【Kaggle实战记录01】Titanic - Machine Learning

作者分享了在KaggleTitanic生存预测竞赛中的初步实践,包括数据探索、特征工程、模型训练与比较。文章详细介绍了如何处理数据缺失值,创建新特征,如船舱等级、性别、年龄与生存率的关系,并运用多种机器学习模型(如逻辑回归、支持向量机、随机森林等)进行预测,最后对比了不同模型的预测准确性。

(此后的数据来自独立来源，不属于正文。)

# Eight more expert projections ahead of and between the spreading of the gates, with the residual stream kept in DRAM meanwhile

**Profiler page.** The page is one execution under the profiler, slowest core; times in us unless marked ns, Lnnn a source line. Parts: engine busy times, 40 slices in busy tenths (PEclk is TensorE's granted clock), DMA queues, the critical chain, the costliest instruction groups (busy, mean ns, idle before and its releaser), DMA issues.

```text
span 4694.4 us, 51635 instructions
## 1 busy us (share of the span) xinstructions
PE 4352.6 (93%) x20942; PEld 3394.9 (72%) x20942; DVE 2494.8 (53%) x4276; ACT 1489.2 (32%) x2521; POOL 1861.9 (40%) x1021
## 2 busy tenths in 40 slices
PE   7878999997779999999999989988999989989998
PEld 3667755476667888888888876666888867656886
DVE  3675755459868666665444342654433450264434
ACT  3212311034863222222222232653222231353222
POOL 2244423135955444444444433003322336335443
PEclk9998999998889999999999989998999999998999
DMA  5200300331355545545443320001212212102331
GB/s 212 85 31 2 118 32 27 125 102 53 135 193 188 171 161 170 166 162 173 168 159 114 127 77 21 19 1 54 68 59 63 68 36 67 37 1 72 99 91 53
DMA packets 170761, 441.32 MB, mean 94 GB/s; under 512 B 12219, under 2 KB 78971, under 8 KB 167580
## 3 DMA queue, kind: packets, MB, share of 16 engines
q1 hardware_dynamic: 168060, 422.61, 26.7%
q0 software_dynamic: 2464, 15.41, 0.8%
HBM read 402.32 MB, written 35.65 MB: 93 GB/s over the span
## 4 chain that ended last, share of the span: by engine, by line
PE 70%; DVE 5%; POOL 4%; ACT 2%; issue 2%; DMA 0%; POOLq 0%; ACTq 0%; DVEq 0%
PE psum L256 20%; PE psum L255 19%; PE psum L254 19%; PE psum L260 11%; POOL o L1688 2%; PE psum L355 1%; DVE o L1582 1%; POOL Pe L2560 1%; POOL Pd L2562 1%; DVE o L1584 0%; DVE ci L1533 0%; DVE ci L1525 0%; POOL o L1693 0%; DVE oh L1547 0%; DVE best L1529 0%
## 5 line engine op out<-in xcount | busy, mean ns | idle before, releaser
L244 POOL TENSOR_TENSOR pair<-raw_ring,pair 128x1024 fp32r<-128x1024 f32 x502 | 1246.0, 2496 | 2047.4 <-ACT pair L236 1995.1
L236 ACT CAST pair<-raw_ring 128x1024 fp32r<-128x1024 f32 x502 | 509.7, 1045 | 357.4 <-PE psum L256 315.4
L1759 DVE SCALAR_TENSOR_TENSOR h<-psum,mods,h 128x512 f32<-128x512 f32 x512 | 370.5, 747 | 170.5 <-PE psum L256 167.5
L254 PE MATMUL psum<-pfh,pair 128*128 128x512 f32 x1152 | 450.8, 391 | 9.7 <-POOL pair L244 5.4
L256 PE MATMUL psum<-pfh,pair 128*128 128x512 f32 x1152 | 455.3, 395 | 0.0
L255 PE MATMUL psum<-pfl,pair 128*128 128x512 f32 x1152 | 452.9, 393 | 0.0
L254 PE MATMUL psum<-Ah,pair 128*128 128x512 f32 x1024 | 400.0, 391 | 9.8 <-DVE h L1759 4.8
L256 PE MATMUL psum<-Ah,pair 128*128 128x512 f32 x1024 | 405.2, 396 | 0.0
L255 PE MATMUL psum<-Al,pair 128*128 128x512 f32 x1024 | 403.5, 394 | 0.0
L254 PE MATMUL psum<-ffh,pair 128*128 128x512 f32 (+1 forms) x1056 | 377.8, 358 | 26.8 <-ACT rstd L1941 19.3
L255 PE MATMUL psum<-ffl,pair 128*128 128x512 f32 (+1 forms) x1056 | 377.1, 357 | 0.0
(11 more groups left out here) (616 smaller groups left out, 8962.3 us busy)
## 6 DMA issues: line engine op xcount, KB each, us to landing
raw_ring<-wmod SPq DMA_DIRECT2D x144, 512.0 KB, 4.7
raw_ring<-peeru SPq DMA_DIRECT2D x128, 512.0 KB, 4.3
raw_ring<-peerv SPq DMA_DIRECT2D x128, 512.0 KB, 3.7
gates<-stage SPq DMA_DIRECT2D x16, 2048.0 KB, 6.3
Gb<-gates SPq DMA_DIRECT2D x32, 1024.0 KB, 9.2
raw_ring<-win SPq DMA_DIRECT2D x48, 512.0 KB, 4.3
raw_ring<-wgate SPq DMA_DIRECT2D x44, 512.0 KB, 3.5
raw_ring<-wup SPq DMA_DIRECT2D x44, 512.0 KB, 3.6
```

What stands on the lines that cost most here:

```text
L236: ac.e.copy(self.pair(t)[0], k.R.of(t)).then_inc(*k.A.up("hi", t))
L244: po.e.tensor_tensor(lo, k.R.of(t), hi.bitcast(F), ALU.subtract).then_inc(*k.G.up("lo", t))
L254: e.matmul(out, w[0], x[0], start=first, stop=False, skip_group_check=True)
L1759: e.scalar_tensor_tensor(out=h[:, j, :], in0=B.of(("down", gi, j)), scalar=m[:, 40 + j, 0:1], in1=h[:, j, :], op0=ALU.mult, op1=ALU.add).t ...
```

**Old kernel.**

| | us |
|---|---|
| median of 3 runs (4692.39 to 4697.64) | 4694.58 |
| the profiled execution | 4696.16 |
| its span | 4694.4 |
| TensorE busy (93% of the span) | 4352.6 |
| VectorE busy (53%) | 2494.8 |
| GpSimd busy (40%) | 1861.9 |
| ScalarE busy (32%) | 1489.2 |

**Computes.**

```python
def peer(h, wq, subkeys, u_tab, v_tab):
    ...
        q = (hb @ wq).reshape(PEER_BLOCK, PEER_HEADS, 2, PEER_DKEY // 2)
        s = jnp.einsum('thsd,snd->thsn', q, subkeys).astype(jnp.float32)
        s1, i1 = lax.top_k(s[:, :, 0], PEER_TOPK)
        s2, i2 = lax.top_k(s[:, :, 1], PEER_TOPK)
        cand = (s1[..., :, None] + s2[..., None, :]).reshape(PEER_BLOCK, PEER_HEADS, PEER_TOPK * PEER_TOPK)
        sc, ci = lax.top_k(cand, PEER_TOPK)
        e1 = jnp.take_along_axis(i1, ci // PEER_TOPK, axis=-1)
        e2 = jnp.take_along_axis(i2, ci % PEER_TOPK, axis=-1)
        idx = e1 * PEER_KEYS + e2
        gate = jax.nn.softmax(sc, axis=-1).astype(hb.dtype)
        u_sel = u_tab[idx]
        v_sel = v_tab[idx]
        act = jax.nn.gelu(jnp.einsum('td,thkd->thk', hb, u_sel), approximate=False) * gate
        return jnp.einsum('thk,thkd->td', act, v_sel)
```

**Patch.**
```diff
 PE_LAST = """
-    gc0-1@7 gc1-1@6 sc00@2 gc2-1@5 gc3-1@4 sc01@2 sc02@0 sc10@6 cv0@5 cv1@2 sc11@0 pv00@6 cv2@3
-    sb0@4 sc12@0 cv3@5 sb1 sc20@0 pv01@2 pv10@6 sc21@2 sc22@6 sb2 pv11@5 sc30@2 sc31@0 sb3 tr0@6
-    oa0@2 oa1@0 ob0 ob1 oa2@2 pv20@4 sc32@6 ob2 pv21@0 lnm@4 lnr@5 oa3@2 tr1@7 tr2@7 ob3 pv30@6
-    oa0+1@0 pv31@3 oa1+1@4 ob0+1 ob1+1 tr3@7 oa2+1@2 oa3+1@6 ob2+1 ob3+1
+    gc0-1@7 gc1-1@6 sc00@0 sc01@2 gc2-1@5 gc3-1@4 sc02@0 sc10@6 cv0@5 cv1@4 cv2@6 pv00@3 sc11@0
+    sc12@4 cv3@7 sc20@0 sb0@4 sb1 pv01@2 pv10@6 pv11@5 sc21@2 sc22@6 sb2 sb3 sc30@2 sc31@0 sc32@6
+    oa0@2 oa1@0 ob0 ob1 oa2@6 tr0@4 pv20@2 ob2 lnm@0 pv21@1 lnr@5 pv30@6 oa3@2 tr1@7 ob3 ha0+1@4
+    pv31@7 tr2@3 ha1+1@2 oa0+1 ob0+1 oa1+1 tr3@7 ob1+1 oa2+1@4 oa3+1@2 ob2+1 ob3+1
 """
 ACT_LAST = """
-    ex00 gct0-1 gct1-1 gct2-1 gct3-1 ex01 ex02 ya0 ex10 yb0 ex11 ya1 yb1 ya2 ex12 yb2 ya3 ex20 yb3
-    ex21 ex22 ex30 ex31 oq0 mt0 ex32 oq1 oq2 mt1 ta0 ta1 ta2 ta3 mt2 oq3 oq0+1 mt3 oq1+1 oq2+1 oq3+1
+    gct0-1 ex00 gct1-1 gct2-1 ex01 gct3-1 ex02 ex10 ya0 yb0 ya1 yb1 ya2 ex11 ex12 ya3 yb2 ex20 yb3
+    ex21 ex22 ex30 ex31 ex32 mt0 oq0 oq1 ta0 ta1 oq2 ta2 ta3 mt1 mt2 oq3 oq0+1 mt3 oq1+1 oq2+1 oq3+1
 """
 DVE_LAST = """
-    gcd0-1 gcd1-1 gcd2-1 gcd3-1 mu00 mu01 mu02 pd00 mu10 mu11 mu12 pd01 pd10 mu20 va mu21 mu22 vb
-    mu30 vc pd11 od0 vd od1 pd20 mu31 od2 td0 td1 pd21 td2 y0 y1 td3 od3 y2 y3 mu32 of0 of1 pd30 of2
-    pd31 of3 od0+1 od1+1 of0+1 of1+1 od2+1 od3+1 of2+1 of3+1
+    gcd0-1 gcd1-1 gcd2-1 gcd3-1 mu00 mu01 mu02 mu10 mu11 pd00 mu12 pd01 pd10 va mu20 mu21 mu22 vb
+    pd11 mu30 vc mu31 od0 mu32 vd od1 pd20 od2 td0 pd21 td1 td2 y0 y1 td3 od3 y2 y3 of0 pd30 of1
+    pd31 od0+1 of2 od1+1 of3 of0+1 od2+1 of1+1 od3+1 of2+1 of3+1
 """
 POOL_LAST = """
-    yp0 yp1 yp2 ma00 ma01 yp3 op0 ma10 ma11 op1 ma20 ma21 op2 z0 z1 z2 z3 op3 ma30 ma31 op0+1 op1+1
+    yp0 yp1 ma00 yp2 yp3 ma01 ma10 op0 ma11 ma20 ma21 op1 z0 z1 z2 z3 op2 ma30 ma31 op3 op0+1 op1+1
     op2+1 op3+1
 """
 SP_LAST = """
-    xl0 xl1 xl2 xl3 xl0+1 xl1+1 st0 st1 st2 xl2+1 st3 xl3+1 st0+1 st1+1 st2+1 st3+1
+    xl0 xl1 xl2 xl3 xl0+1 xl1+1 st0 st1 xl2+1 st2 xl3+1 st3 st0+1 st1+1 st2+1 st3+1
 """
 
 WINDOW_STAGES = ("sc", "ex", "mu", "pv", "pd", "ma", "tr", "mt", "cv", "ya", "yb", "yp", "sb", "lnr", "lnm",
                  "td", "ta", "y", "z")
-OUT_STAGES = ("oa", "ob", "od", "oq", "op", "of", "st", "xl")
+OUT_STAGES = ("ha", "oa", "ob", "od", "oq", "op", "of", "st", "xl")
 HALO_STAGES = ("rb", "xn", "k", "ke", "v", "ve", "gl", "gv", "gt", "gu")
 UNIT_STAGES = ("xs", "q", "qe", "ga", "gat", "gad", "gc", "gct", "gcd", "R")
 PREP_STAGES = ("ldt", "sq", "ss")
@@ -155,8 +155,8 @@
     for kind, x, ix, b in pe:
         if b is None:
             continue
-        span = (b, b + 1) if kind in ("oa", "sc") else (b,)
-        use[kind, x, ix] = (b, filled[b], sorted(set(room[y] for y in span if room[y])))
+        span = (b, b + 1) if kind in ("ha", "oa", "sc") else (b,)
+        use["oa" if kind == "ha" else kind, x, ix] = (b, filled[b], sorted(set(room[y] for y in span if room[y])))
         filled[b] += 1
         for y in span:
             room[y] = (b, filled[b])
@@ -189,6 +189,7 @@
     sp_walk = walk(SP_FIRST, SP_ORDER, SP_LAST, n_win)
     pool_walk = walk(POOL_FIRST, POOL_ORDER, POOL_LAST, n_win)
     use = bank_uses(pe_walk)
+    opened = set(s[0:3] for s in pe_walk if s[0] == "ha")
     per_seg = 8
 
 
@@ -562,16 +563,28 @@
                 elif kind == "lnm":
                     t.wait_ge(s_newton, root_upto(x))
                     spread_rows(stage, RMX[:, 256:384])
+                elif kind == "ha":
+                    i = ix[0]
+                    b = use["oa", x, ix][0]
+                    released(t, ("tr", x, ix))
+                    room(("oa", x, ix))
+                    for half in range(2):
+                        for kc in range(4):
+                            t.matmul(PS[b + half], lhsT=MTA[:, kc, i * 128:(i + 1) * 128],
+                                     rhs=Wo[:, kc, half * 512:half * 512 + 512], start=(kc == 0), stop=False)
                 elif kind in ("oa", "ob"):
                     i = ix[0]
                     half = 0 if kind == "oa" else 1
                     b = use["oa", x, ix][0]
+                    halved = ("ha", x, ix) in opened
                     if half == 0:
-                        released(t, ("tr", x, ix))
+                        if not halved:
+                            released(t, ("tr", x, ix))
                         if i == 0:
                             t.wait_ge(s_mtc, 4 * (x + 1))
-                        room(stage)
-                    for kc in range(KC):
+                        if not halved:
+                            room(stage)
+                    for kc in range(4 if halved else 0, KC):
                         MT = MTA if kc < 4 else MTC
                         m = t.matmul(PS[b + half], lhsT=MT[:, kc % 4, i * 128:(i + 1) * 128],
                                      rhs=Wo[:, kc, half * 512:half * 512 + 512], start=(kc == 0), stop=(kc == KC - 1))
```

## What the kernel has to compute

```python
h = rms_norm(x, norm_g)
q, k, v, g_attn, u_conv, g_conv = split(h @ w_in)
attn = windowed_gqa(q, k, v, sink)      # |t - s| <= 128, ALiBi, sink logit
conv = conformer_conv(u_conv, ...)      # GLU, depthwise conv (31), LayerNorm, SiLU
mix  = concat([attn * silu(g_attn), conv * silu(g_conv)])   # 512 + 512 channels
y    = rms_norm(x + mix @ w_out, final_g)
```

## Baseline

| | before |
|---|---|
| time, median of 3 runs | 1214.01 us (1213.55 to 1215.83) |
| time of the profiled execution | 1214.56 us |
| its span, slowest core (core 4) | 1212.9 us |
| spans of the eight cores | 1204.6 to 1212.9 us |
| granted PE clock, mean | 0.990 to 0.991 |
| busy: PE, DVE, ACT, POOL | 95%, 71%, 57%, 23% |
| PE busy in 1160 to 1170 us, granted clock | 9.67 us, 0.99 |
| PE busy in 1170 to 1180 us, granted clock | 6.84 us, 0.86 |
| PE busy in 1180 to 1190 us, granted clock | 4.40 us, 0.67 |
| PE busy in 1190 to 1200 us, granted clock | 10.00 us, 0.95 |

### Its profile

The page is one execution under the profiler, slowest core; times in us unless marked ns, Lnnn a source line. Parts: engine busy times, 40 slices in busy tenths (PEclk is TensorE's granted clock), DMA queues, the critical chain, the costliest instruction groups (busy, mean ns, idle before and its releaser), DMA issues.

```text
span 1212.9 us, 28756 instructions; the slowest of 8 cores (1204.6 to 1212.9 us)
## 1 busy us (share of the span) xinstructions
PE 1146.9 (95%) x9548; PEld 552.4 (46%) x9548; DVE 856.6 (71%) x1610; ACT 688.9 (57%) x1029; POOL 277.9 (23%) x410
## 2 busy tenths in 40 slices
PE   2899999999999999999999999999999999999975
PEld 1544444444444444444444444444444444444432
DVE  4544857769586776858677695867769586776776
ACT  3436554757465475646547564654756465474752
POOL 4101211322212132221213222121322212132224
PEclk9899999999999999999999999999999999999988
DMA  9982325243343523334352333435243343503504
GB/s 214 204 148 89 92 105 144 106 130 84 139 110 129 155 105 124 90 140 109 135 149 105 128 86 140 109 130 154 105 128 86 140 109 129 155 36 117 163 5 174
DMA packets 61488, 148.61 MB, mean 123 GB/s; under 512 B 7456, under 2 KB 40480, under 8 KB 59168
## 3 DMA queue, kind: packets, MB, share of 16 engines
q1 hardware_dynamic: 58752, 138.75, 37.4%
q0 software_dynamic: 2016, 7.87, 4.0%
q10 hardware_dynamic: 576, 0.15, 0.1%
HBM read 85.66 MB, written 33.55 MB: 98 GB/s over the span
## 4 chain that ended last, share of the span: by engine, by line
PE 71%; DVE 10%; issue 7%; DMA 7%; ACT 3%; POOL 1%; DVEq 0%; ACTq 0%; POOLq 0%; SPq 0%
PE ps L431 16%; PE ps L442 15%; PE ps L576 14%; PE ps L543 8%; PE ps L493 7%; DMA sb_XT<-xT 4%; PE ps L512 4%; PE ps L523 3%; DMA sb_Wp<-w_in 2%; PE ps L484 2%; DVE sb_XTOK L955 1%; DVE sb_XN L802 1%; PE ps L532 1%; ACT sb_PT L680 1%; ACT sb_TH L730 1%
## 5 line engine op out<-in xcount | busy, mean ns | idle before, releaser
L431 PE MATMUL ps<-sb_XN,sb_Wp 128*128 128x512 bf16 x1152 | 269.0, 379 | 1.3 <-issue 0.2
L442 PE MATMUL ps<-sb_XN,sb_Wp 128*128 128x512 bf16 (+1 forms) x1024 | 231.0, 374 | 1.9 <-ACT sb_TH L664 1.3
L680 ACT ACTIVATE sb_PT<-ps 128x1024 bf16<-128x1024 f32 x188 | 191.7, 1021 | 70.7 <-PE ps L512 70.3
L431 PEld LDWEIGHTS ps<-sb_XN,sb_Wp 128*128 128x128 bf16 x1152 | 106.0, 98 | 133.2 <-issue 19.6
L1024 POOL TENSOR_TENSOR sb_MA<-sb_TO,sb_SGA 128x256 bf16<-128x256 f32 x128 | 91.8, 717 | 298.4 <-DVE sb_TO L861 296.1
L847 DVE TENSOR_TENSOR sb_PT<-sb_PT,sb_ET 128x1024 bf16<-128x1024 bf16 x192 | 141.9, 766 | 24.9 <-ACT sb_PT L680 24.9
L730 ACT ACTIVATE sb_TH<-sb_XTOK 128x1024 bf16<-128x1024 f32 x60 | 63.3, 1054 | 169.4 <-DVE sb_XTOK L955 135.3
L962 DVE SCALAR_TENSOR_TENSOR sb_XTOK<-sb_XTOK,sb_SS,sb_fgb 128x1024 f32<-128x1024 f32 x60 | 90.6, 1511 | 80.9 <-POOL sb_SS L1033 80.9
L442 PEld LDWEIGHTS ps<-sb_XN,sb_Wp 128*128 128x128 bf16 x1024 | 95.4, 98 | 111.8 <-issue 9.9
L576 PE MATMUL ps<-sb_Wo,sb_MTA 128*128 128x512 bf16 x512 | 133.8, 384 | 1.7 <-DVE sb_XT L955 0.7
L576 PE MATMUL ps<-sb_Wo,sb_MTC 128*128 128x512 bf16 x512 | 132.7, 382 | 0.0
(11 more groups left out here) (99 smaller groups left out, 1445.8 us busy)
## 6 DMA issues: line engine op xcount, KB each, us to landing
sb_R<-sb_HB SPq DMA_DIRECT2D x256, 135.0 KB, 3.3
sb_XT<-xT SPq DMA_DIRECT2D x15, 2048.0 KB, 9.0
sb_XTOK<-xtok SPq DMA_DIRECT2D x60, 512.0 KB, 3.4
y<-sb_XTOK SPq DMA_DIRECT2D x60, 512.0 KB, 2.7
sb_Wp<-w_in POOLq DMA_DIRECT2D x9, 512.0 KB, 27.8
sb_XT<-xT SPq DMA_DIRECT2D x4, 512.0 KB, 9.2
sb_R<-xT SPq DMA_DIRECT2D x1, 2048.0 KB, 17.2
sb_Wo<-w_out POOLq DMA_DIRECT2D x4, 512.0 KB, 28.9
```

摘要生成于 C知道 ,由 DeepSeek-R1 满血版支持, 前往体验 >


title : 【Kaggle实战记录01】Titanic - Machine Learning from Disaster
date : 2023/4/7
tags : 机器学习,练习记录
author : Linno


【Kaggle实战记录01】Titanic - Machine Learning

太久没写过博客了,这是一个新系列,用当时搞Kaggle的代码写文章(不定时更新)

求生欲声明:本人很菜,博客仅供参考。

传送门:https://www.kaggle.com/competitions/titanic

题目描述

这是一个二分类问题,训练集和测试集均会提供以下特征:

PassengerId : 乘客编号
Pclass : 船舱等级
Name : 船员姓名
Sex : 船员性别
Age : 船员年龄
SibSp : 在船上的兄弟姐妹和配偶个数
Parch : 在船上的父母和孩子个数
Ticket : 船票编号
Fare : 票价
Cabin : 所在船舱编号(很多缺失)

训练集会提供标签值Survived,表示最后是否存活

**预测任务:**最后用你训练的模型预测一些乘客的存活情况,并提交预测csv文件,按准确率给分。

导入库和数据集

我们要用到可视化的一些库,以及常用的机器学习模式都可以尝试效果,这里用的是sklearn框架做例子。

# 导入库
import pandas as pd
import numpy as np
import random as rnd

import seaborn as sns
import matplotlib.pyplot as plt
%matplotlib inline

# 消除警告
import warnings
warnings.filterwarnings('ignore')

# 机器学习模型
from sklearn.linear_model import LogisticRegression
from sklearn.svm import SVC,LinearSVC
from sklearn.ensemble import RandomForestClassifie
from sklearn.neighbors import KNeighborsClassifier
from sklearn.naive_bayes import GaussianNB
from sklearn.linear_model import Perceptron
from sklearn.linear_model import SGDClassifier
from sklearn.tree import DecisionTreeClassifier

读训练和测试集。

# 导入数据
train_df = pd.read_csv('D:/Documents/titanic/train.csv')
test_df = pd.read_csv('D:/Documents/titanic/test.csv')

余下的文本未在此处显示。